I teach secondary science. I also lead digital learning and AI across a British international school, which means a good chunk of my week is spent in conversations about where AI belongs in the building. There is a default answer that surfaces again and again, almost always with the best of intentions: give it to the computing team. They understand the technology. Let them own it.

I understand the instinct. For thirty years that is exactly how schools handled anything with a plug. If the network went down you called IT. If a child needed to know how a computer worked you sent them to the computing room. Technology was a place you went to and a skill set you opted into. The barrier was the point. It let us draw a clear line between the digital world and everything else.

That line has gone, and the people still drawing it are the ones I worry about most.

AI is not a faster spreadsheet or a sleeker word processor. When the ledger became a spreadsheet the maths stayed the same and the speed changed. AI is not that. It changes how people think, what they trust, and how they decide what is true. Filing it under computing is not a tidy bit of timetabling. It is a category error, and it leaves the rest of the school, and the rest of the world, without the literacy it now needs.

Here are the three reasons I have stopped accepting "it's a tech thing" as an answer.

It is a human and ethical shift, not an IT ticket

Old digital literacy was functional. You learned the tool. Keyboard shortcuts, how a file saved, the syntax of a language.

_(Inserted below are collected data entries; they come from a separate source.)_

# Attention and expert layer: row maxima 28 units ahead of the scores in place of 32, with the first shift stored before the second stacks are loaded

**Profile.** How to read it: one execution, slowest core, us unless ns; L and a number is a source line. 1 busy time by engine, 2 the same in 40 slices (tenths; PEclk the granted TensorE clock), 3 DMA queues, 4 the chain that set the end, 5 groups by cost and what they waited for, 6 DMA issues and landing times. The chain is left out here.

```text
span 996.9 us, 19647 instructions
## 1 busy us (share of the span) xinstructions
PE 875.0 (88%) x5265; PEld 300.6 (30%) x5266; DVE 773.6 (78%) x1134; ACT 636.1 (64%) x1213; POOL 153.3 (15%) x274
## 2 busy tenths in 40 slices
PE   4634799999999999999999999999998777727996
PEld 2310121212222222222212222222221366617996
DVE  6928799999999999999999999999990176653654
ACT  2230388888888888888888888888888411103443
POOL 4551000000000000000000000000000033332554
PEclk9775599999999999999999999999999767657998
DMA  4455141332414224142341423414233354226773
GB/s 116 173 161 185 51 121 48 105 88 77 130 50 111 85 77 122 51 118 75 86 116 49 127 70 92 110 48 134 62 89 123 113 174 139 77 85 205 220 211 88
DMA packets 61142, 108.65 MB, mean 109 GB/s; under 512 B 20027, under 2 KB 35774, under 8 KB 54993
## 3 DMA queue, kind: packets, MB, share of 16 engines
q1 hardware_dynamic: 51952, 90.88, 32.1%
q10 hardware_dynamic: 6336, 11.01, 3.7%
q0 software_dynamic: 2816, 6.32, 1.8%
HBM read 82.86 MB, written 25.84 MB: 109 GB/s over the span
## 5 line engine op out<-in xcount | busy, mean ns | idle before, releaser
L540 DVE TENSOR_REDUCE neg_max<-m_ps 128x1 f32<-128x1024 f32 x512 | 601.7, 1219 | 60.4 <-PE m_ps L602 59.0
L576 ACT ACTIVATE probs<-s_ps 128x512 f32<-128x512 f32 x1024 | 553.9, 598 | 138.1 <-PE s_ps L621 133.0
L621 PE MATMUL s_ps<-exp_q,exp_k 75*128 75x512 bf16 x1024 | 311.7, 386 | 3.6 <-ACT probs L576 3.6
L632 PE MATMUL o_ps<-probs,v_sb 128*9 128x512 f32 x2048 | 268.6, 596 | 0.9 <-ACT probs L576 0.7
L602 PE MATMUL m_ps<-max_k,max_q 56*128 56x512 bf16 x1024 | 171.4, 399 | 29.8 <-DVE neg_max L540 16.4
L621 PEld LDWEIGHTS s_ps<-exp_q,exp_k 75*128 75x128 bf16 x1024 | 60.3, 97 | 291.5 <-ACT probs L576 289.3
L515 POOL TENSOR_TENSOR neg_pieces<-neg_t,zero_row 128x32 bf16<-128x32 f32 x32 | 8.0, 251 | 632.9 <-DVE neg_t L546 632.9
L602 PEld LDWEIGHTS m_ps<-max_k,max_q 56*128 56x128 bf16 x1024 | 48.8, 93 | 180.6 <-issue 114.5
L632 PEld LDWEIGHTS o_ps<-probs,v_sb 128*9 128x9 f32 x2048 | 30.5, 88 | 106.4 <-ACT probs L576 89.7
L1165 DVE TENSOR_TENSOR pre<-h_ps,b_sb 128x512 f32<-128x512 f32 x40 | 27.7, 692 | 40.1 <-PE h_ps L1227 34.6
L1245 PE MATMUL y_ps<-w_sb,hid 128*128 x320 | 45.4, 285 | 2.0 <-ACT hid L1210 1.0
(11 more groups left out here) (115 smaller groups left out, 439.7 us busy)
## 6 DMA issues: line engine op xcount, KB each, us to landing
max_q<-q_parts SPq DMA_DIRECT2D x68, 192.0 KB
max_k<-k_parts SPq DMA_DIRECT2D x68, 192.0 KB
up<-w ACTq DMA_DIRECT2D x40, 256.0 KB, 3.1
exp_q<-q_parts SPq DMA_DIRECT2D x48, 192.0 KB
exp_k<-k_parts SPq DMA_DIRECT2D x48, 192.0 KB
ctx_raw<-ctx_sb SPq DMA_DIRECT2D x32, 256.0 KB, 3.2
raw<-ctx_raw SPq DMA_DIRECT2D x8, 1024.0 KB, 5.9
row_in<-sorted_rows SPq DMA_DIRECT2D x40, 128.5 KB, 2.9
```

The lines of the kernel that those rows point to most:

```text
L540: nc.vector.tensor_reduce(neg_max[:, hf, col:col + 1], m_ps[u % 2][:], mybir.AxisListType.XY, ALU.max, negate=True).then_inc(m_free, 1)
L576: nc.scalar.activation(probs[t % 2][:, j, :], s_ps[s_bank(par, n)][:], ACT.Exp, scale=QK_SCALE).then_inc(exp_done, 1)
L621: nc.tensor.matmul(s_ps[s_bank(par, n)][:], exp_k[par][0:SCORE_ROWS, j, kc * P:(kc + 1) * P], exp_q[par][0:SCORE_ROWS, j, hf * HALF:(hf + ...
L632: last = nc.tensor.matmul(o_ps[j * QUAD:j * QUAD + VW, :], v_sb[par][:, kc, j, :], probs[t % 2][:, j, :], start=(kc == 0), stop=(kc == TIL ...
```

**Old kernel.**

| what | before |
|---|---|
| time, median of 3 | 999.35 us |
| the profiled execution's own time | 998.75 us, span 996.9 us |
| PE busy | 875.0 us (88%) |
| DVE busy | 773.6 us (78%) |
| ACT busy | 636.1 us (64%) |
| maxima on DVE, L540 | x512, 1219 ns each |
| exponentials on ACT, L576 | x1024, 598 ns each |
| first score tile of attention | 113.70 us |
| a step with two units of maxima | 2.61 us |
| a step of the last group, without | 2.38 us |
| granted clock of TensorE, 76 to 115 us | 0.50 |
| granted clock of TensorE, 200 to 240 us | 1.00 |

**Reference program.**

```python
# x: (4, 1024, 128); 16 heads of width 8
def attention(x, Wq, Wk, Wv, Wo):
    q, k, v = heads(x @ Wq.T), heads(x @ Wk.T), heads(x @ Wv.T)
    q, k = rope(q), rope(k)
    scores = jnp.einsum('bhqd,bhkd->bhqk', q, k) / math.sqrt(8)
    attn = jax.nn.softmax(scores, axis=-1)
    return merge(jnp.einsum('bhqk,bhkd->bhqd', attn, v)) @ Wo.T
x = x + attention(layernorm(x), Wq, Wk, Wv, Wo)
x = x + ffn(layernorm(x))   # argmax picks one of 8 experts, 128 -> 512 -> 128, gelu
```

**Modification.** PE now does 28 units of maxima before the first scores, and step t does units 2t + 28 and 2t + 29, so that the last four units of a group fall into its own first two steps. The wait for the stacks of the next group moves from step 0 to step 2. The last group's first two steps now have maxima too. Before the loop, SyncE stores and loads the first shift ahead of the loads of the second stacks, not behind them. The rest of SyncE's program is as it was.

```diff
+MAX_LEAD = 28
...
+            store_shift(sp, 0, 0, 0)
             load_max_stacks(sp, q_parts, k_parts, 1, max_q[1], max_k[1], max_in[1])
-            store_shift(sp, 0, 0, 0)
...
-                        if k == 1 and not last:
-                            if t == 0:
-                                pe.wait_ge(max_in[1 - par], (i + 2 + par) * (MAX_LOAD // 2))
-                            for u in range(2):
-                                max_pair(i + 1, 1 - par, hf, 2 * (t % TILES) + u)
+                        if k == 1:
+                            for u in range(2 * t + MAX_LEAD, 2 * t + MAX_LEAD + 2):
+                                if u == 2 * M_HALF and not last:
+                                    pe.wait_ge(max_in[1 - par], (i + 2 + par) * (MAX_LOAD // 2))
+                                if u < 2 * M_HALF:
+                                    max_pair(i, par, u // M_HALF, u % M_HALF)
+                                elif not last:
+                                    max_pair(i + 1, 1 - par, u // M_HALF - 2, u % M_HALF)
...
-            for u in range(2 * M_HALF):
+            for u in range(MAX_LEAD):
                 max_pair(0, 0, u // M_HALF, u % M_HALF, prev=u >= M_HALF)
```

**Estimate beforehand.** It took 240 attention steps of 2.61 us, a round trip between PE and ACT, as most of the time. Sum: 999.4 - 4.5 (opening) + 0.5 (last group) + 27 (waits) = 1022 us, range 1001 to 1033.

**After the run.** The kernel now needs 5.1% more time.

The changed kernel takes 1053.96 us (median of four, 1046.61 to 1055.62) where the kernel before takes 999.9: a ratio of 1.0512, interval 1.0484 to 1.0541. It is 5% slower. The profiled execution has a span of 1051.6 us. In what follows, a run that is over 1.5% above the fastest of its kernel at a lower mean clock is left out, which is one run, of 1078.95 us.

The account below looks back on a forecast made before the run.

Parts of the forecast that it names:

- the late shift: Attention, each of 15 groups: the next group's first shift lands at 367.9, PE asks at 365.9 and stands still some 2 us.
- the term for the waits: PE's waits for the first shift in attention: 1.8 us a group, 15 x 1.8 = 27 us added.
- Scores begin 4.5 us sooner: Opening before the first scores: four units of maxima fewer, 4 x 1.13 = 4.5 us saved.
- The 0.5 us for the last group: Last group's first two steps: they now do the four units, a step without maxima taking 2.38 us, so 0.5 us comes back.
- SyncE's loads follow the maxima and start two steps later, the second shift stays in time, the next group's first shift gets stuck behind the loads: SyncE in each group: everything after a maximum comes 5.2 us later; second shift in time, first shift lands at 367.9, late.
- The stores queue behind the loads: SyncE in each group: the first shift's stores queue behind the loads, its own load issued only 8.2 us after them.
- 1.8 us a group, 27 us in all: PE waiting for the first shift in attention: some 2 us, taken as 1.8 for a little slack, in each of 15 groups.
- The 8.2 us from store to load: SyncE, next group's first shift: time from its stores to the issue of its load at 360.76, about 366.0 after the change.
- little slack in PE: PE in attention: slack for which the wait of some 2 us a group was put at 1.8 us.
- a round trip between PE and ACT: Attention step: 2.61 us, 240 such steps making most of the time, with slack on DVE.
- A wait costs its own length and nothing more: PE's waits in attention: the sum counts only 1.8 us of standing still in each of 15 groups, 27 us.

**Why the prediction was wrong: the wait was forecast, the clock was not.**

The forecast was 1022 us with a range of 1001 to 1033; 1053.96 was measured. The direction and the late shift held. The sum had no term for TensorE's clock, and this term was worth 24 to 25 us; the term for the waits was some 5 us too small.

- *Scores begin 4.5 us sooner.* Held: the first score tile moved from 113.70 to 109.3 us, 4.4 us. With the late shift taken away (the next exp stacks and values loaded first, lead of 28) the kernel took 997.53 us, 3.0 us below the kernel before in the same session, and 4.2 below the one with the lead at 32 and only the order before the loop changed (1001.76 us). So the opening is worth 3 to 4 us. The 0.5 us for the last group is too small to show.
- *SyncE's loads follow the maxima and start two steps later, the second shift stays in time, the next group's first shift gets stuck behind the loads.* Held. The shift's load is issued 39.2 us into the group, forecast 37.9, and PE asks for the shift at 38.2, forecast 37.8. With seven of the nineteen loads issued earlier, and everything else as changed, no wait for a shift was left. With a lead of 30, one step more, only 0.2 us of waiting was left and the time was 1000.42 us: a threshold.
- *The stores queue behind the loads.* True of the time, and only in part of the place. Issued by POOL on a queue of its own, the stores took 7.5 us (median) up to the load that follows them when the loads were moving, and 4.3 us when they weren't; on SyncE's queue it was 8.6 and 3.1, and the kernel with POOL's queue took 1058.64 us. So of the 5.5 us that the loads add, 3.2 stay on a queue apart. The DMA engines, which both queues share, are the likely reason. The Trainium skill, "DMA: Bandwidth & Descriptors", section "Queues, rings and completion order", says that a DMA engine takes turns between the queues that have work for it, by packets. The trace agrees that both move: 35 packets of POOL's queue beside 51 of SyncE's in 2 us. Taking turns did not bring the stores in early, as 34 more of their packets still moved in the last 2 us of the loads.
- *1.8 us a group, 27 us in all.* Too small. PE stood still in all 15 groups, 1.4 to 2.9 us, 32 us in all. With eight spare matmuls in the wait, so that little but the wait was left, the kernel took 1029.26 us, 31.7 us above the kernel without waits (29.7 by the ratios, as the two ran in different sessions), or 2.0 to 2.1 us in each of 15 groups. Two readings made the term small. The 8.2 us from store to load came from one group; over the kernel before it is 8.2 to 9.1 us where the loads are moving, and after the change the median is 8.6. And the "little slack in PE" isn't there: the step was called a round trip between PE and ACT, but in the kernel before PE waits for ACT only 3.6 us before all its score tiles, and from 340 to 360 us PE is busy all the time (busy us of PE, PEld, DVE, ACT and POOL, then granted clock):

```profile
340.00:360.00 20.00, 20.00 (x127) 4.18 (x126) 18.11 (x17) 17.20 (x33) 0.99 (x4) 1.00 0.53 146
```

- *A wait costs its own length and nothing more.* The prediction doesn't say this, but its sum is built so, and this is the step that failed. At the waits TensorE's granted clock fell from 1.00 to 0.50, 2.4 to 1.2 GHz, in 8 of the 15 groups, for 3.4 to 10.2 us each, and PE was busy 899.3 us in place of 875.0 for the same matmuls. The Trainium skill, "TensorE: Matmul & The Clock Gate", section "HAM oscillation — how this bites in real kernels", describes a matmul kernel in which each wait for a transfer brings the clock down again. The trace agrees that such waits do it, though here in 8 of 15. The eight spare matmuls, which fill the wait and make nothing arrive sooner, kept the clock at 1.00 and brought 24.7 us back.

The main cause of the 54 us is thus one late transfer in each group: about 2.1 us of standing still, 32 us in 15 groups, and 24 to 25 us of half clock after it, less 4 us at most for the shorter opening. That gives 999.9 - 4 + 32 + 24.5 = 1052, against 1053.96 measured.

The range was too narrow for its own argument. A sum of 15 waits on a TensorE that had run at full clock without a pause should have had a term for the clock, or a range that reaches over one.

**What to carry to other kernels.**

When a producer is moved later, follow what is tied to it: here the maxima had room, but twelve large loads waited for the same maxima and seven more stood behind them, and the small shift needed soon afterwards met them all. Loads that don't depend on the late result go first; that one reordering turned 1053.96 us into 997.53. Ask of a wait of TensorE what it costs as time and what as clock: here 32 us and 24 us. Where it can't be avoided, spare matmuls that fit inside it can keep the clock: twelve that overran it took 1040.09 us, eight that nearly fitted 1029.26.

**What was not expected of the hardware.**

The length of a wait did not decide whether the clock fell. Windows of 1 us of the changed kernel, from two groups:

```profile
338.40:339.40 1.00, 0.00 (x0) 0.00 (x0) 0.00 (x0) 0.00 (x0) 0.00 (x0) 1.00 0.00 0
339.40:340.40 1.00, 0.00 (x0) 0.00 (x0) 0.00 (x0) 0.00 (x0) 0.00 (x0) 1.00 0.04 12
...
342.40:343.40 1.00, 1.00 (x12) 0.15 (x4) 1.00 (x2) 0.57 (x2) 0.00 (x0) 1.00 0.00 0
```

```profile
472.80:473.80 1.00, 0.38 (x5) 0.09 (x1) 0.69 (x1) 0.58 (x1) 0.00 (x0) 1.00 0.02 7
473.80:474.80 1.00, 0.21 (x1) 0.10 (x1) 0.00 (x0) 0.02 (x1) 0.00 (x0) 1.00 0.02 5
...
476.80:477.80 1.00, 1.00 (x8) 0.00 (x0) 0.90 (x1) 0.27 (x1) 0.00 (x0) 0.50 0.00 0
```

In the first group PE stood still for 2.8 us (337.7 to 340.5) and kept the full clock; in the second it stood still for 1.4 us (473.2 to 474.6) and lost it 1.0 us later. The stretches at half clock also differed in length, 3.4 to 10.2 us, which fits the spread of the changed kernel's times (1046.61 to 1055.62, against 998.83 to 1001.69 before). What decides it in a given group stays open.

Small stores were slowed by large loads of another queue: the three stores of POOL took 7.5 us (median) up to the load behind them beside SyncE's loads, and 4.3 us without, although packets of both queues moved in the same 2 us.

The questions had right answers and the answers lived in the computing curriculum.

AI breaks that model because the hard questions it raises are not technical at all.

For the first time we are working alongside technology that does not just process what we give it. It generates. It drafts the policy, writes the prose, builds the working app from a sentence of plain English. That moves the conversation out of computing and straight into the territory of human agency, ownership and identity. If a model can produce a passable version of a student's essay in seconds, the question "what is this child's work actually for" is not a coding question. It is a question about purpose, and it belongs to every teacher in the school.

There is a second shift that worries me more, because it is quieter. When a student used a search engine, the cognitive job was retrieval. Find the source, judge it, synthesise it. The text on the page was fixed and somebody had written it. When that same student talks to a large language model, the job changes entirely. They are now evaluating a system that speaks with total confidence, flawless grammar and a persuasive rhythm, whether or not a word of it is true.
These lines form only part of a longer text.